* _Task to complete_: Please report how many lines in these records contain the string "tool", and give nothing besides the number.

══════════

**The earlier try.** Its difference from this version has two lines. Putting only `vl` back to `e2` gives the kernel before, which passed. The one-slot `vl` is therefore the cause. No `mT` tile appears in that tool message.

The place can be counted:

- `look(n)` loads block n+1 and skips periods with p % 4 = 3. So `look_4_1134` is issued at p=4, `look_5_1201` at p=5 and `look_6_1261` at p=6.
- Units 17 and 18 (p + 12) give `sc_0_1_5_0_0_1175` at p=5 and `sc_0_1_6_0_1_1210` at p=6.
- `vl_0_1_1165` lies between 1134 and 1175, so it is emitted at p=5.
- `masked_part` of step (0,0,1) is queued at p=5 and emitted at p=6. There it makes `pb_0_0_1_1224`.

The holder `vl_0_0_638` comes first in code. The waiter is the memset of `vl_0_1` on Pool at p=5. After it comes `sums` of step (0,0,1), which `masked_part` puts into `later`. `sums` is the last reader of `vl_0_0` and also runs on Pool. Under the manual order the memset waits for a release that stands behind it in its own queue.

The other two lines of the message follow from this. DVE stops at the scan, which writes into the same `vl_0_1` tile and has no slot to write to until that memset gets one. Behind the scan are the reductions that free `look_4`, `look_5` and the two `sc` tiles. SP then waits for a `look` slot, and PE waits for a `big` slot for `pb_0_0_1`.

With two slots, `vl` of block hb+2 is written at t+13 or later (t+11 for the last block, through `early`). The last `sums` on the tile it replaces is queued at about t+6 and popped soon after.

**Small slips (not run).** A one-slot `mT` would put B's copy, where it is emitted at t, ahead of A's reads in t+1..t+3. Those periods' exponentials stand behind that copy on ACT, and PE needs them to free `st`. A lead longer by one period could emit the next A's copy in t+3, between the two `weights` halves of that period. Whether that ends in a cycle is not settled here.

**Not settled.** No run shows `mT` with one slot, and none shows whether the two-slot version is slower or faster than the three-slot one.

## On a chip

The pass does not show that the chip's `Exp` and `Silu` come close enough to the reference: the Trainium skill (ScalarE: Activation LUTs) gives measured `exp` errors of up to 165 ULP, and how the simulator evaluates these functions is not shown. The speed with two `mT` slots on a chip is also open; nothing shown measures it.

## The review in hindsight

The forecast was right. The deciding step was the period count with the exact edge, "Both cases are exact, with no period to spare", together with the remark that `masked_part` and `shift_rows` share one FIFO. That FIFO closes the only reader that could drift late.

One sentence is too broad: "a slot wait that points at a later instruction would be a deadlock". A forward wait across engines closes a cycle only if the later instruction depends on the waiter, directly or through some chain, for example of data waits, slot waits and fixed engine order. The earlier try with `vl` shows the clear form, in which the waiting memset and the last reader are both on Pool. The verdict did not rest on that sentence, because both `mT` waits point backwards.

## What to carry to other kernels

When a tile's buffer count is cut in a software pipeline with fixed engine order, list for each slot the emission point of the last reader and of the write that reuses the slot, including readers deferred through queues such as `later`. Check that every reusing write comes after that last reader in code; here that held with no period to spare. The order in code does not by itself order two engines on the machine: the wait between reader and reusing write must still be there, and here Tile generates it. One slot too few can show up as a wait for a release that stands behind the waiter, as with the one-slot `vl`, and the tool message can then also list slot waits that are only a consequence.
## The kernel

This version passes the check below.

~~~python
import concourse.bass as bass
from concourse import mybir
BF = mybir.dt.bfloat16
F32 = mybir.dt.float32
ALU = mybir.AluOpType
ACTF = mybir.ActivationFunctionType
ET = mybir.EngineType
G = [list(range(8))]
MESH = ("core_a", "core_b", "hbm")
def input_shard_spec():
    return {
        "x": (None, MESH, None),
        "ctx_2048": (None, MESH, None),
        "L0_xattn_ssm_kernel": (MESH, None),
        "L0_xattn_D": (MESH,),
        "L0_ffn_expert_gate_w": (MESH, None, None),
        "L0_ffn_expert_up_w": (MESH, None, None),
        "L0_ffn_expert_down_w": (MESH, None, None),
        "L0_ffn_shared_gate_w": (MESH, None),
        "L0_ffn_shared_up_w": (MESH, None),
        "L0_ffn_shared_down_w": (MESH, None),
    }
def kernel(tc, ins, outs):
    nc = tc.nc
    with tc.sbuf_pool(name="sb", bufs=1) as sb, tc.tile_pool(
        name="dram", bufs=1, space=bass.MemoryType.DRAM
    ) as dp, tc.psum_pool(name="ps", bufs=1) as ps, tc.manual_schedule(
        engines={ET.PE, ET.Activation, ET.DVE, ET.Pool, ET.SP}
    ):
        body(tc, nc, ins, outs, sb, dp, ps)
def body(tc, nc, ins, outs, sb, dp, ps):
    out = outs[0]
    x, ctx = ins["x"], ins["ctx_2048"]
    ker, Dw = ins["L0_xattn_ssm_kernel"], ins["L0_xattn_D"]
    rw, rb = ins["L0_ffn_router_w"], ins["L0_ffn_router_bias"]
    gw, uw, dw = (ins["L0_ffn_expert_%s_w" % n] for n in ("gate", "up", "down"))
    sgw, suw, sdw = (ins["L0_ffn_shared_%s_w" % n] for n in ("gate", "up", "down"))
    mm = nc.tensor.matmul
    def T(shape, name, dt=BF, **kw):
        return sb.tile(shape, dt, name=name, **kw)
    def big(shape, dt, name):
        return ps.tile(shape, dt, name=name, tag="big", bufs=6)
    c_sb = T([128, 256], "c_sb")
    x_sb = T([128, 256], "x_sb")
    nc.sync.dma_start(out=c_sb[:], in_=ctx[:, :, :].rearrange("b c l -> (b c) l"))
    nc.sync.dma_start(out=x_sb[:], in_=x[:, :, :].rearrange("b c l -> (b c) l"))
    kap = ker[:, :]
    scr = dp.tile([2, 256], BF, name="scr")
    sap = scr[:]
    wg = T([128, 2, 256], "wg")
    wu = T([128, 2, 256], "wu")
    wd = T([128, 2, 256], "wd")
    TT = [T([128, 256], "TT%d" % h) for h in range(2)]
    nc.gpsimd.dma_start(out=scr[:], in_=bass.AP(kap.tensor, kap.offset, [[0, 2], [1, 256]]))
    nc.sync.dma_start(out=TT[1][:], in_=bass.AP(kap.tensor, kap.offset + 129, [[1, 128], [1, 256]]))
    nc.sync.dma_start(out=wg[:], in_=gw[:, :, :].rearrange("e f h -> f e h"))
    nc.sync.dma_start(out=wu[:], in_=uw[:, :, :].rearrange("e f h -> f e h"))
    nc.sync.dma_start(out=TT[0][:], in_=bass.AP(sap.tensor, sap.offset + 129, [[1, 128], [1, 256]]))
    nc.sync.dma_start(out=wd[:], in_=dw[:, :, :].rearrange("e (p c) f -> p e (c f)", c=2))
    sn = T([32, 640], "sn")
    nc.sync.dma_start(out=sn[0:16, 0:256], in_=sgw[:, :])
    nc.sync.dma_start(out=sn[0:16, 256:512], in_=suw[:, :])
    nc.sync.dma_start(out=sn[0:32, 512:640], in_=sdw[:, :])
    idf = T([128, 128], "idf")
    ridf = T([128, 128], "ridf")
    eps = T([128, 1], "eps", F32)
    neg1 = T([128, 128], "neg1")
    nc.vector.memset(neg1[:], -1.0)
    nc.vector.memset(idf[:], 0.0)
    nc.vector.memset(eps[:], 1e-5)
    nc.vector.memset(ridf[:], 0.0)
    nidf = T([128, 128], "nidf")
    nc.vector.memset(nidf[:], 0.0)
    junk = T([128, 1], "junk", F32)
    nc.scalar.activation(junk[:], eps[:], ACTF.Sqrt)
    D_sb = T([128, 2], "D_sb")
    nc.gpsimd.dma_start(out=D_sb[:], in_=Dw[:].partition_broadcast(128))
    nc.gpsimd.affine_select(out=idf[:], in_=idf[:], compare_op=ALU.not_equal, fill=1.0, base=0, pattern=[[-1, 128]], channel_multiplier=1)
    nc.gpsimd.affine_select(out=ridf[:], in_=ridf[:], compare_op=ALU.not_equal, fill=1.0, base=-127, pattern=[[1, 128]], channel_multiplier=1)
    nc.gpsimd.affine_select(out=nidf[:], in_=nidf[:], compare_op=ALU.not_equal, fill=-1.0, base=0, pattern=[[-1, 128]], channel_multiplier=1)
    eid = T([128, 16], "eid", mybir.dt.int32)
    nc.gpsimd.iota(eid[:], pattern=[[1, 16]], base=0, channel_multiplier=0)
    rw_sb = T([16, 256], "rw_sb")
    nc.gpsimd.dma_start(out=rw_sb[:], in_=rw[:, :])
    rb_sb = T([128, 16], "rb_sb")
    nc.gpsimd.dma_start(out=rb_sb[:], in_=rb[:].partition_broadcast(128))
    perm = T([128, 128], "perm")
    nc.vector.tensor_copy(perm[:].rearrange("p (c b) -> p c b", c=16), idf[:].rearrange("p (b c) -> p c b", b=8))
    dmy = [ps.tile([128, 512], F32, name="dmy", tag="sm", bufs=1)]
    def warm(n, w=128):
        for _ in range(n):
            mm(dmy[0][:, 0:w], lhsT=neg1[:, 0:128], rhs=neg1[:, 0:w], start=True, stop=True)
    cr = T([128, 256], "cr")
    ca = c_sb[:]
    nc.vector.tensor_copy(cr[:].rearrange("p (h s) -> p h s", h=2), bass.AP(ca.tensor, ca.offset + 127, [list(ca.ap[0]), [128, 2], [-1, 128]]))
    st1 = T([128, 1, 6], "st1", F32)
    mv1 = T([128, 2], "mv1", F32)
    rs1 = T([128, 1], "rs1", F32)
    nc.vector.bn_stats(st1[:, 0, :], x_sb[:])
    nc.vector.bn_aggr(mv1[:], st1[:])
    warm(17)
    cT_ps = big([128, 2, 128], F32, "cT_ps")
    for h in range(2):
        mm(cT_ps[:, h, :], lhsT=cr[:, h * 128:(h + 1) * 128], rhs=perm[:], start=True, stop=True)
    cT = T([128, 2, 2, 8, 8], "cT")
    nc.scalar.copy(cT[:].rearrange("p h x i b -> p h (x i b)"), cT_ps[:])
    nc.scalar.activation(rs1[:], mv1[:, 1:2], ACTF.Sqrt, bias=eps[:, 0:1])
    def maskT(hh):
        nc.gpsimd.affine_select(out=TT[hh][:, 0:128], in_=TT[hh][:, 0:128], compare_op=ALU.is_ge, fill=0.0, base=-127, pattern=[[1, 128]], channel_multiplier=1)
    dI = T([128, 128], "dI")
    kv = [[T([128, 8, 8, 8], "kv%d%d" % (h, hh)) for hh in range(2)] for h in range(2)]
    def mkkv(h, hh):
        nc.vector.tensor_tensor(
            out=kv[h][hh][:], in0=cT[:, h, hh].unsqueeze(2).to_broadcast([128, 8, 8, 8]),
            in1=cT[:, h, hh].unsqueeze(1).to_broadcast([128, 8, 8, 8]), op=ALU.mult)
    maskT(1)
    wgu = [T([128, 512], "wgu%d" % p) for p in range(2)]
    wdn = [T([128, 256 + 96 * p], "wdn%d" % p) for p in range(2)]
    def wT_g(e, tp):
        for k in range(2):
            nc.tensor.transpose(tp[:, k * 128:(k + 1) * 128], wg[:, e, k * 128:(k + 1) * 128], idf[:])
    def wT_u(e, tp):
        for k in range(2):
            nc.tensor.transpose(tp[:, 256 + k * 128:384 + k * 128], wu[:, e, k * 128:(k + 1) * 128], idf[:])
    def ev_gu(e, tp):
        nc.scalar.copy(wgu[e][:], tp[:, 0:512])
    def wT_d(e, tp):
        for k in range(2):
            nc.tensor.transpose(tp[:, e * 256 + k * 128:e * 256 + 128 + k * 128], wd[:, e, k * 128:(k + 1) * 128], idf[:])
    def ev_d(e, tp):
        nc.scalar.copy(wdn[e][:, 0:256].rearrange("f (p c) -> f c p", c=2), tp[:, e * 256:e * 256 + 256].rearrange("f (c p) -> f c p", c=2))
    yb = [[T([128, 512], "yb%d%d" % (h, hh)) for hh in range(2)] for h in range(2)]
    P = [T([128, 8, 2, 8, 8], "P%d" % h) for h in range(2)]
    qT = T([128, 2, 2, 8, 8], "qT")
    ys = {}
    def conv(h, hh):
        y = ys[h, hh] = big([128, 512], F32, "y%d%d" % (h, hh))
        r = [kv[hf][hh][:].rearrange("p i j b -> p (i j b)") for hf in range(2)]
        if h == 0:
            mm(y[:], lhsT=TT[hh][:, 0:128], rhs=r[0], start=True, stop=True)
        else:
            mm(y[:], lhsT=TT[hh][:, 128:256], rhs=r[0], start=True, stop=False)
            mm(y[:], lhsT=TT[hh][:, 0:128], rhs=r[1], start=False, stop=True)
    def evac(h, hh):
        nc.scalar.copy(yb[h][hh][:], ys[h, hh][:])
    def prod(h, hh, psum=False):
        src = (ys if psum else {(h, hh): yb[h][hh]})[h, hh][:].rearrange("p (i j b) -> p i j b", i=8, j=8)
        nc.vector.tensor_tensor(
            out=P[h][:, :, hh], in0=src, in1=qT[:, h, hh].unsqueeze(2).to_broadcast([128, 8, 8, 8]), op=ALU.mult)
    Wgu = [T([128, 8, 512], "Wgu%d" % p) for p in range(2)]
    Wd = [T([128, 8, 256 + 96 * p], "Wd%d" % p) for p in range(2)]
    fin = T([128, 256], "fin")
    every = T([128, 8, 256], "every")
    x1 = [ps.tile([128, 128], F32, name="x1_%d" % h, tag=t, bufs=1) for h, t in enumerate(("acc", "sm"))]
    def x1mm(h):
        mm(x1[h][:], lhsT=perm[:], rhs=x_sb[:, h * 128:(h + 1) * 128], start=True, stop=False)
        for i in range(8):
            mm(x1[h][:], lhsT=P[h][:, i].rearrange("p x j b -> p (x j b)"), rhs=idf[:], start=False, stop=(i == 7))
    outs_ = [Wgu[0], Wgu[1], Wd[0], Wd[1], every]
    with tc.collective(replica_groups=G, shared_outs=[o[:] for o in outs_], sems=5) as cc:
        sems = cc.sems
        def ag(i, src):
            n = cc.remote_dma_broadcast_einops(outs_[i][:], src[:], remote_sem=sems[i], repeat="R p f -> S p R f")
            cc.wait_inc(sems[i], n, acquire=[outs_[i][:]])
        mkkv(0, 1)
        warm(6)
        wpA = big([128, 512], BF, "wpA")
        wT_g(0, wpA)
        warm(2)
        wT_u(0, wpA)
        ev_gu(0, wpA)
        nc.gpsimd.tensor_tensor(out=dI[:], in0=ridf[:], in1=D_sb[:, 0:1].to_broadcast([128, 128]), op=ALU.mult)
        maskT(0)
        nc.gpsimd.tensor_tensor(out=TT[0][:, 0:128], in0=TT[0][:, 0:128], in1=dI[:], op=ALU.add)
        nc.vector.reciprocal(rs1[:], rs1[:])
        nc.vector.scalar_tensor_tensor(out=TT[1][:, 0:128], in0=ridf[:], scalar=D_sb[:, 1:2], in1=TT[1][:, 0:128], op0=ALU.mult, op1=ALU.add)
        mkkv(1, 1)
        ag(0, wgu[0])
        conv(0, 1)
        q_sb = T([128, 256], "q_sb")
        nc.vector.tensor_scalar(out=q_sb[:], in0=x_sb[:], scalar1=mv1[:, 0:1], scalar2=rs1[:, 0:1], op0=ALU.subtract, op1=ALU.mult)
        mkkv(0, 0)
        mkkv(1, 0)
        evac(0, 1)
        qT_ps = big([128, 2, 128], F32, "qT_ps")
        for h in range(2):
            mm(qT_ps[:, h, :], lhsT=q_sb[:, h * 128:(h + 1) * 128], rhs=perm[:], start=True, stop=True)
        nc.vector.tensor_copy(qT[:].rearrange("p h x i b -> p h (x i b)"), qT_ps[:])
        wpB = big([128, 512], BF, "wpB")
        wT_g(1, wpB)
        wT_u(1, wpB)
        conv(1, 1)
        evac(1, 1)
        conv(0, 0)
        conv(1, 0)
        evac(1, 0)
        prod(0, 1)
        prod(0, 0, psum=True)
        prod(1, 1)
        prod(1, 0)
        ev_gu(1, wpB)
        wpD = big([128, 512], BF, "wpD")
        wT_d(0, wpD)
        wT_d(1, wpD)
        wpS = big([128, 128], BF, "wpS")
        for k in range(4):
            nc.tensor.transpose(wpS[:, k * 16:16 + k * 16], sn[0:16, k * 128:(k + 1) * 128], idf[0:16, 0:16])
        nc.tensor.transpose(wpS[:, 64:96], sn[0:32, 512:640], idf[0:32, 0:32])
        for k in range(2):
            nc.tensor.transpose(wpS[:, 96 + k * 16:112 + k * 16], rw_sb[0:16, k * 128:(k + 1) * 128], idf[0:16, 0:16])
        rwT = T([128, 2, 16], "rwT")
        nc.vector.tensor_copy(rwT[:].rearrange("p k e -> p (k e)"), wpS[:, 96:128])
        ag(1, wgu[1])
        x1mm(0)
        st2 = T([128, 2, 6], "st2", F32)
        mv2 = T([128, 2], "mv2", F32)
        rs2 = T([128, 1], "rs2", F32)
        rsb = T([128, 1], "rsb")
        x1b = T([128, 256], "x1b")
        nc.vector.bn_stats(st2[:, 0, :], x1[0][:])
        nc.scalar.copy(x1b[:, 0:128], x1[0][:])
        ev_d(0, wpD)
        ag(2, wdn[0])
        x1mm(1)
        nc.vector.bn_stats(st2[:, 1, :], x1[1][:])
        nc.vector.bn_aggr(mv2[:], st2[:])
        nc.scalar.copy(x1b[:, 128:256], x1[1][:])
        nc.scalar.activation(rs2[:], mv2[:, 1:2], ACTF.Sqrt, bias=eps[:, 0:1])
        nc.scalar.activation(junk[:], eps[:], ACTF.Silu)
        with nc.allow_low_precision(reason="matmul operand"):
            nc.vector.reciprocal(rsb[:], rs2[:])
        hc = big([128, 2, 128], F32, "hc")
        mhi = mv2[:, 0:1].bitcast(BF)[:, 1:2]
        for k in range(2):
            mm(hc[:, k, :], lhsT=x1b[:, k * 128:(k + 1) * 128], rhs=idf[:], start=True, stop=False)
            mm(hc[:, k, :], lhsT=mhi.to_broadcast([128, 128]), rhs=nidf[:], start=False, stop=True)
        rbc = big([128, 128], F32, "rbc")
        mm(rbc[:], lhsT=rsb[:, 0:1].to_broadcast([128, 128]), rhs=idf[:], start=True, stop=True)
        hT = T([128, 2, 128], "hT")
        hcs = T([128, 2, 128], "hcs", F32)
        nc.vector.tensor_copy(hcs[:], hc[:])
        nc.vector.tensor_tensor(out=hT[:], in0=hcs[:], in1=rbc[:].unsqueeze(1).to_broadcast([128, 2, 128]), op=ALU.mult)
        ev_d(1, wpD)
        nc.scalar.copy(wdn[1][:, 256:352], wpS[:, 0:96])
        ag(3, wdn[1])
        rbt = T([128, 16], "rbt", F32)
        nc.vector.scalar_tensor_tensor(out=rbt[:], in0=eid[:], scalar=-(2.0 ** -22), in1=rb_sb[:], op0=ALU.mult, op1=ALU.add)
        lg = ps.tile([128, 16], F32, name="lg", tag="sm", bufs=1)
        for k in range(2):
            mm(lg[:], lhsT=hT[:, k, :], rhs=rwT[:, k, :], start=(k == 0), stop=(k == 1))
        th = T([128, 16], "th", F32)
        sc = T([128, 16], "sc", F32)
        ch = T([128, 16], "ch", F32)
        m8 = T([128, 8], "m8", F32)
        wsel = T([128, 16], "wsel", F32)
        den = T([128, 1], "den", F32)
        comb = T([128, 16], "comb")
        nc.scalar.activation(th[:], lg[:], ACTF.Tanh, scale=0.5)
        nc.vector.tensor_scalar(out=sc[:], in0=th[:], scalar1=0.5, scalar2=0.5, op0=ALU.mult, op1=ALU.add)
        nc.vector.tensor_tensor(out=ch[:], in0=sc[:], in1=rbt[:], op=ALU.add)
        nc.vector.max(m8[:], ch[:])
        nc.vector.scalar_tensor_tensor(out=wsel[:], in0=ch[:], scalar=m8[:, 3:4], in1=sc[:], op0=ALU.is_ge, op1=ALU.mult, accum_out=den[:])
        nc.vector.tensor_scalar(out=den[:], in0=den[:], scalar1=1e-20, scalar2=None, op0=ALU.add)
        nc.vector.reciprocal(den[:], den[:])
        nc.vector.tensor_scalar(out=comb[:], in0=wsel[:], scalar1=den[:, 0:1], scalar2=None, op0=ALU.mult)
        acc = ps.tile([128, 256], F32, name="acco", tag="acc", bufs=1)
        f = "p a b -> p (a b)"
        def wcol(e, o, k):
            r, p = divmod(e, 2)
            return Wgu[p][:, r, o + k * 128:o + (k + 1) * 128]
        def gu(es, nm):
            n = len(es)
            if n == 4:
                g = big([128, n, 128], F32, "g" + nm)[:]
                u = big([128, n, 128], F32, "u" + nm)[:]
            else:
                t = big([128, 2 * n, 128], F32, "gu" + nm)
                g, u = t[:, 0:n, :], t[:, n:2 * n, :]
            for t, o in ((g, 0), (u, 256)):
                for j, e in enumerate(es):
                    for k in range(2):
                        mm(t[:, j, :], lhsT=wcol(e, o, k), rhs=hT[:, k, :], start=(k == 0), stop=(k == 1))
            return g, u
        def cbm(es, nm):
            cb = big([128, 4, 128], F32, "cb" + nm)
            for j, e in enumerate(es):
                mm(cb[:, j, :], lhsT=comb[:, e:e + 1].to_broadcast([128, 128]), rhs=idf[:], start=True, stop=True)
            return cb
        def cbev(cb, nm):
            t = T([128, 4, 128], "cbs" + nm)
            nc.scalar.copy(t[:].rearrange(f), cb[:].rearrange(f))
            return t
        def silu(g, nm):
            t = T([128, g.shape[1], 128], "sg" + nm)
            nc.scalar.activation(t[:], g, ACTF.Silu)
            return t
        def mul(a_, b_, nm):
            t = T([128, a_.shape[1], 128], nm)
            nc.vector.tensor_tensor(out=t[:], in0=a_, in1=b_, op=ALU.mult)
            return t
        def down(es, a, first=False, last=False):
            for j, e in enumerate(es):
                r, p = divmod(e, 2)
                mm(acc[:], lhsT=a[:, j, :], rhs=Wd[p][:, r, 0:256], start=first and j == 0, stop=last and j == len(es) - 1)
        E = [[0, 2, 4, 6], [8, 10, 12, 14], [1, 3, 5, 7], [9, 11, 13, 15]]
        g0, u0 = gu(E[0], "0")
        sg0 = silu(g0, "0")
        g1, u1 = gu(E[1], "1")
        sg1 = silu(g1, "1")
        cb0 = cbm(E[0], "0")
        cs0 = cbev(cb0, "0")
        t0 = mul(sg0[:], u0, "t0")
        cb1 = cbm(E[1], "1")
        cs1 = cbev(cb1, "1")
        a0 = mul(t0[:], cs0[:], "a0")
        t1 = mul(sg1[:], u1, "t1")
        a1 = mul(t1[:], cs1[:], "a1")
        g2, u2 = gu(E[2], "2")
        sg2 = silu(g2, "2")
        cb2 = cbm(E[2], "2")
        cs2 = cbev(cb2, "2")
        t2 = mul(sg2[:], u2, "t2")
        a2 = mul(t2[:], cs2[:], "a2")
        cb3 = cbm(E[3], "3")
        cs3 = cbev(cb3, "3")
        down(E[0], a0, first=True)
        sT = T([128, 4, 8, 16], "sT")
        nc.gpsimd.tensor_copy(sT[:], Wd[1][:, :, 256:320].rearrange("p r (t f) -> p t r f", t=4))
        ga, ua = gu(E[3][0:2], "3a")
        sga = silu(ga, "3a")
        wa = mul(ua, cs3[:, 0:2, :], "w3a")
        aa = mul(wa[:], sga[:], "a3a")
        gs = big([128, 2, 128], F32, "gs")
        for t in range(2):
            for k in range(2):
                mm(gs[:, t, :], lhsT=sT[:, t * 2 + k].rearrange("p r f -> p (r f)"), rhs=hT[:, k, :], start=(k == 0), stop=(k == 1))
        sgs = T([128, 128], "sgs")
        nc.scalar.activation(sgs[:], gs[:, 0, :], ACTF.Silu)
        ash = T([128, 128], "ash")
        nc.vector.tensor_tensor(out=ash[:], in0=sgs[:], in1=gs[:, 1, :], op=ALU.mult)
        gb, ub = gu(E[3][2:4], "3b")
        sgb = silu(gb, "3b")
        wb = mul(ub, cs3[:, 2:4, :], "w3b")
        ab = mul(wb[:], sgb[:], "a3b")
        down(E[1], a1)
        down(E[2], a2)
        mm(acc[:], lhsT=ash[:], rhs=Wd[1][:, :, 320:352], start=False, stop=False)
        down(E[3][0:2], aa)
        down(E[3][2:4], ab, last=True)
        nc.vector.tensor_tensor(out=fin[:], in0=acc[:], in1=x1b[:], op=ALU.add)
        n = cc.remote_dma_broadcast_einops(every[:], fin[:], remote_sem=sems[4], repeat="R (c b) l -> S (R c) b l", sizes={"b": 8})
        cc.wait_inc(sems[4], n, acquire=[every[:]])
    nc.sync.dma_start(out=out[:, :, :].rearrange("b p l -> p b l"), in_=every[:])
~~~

══════════

* _Exercise solution_: 2